*** Opening Extracted information ***

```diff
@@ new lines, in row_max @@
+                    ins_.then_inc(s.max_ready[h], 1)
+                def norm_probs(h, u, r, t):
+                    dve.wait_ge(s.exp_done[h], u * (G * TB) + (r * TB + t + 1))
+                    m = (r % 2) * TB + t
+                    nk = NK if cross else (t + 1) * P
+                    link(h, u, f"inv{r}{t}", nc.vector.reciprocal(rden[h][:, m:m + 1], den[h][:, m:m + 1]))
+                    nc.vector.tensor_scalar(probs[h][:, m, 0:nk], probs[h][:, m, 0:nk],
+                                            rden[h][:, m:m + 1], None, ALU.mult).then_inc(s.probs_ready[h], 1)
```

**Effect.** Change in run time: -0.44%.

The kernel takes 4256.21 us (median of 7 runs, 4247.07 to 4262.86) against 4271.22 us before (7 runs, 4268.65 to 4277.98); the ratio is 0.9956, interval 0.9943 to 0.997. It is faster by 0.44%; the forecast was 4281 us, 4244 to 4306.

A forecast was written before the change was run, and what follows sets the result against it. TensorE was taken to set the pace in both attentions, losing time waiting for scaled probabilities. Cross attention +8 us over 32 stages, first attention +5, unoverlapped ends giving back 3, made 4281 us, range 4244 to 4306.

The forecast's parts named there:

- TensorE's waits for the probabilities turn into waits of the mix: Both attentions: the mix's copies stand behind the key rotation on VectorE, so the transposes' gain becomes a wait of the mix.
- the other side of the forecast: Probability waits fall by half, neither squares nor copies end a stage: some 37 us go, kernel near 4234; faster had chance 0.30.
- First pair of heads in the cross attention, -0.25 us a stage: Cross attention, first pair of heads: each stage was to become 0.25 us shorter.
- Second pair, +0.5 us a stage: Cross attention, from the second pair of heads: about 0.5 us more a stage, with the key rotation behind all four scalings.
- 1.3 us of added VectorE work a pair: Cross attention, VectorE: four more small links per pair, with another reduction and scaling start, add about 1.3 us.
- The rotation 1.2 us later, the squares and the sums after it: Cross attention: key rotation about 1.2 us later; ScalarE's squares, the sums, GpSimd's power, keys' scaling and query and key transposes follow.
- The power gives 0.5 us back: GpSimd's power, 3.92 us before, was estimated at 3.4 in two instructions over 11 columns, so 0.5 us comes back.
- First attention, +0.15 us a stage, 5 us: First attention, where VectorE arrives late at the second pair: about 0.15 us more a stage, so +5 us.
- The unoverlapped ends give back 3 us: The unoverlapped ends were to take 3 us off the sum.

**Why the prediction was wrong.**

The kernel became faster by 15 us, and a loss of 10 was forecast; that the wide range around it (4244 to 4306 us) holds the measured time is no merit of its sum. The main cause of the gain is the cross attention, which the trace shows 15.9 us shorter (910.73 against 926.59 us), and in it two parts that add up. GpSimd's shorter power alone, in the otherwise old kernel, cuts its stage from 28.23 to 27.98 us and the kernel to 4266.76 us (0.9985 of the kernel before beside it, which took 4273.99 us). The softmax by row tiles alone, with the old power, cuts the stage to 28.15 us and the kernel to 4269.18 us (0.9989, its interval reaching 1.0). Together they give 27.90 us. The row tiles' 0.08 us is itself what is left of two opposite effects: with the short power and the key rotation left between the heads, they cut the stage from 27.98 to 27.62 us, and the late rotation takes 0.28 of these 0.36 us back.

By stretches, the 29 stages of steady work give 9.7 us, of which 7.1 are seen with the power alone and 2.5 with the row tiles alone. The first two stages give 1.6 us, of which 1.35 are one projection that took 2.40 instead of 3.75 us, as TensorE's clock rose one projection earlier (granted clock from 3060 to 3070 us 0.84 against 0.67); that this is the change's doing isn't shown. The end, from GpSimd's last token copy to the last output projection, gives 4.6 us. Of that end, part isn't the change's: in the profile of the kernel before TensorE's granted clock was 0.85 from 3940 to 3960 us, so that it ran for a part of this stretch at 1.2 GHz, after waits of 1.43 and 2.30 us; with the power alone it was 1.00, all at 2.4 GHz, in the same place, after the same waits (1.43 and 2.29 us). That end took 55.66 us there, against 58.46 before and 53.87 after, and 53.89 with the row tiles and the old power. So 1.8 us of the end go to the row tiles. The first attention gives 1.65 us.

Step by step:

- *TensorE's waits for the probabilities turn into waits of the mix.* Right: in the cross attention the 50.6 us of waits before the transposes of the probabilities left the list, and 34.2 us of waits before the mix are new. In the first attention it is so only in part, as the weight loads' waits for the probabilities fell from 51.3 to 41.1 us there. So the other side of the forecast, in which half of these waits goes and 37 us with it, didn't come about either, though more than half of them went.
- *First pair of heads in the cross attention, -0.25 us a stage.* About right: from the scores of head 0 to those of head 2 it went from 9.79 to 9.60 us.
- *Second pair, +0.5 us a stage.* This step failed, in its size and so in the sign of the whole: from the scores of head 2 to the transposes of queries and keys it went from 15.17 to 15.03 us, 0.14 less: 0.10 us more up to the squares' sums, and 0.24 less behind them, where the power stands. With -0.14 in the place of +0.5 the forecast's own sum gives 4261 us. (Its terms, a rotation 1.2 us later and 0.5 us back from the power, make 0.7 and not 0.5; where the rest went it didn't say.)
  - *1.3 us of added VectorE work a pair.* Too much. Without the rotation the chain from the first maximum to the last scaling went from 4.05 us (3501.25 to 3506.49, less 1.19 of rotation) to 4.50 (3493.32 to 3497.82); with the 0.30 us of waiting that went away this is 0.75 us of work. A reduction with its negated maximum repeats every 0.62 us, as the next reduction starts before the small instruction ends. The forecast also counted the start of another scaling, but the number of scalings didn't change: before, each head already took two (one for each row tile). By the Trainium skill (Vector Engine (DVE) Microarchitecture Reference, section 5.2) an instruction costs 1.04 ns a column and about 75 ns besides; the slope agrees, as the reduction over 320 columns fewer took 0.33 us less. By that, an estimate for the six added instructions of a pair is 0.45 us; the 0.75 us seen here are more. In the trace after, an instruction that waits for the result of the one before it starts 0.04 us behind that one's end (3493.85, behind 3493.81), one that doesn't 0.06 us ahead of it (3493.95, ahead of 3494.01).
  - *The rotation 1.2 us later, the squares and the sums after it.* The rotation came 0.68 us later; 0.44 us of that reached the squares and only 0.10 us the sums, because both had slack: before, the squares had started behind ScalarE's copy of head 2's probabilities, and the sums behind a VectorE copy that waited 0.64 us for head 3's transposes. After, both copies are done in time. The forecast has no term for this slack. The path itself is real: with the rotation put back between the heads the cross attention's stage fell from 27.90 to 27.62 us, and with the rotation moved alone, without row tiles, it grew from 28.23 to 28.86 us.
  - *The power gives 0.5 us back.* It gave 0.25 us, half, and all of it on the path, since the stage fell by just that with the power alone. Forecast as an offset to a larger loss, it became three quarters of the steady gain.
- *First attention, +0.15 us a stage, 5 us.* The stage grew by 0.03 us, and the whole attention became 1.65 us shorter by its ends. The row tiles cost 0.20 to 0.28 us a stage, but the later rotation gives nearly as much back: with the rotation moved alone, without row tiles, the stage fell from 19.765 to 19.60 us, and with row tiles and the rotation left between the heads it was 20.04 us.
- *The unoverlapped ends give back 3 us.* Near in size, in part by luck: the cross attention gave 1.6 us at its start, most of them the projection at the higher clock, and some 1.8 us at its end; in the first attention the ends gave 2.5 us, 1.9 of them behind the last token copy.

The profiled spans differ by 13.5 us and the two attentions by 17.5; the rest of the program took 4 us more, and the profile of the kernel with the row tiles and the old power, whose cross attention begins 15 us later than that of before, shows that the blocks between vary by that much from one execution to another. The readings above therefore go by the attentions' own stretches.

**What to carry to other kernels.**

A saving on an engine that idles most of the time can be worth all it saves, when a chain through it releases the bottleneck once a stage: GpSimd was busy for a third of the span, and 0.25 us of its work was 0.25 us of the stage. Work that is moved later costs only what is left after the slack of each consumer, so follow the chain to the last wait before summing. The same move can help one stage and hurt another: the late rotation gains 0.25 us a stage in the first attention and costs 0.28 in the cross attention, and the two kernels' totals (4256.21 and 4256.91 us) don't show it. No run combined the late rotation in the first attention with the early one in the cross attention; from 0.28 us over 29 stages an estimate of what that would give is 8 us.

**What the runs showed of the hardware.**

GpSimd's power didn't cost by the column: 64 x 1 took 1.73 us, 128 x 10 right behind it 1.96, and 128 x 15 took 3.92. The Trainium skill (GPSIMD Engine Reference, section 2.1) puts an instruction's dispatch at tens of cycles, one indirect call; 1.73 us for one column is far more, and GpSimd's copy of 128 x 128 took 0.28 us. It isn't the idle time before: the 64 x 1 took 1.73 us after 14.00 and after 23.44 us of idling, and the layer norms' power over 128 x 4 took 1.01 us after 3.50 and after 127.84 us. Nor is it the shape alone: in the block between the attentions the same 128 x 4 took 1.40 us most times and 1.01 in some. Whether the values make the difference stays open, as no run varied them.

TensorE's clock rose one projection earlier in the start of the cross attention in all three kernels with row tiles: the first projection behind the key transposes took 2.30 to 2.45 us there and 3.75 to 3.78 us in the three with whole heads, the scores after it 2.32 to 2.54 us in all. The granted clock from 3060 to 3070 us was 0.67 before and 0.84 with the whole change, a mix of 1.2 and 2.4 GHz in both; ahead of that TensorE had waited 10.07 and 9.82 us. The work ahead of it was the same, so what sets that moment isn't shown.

*** Closing Extracted information ***

Task requirements:
After counting the lines of the records above that hold the word "four", give the total and nothing else.

Reply:
2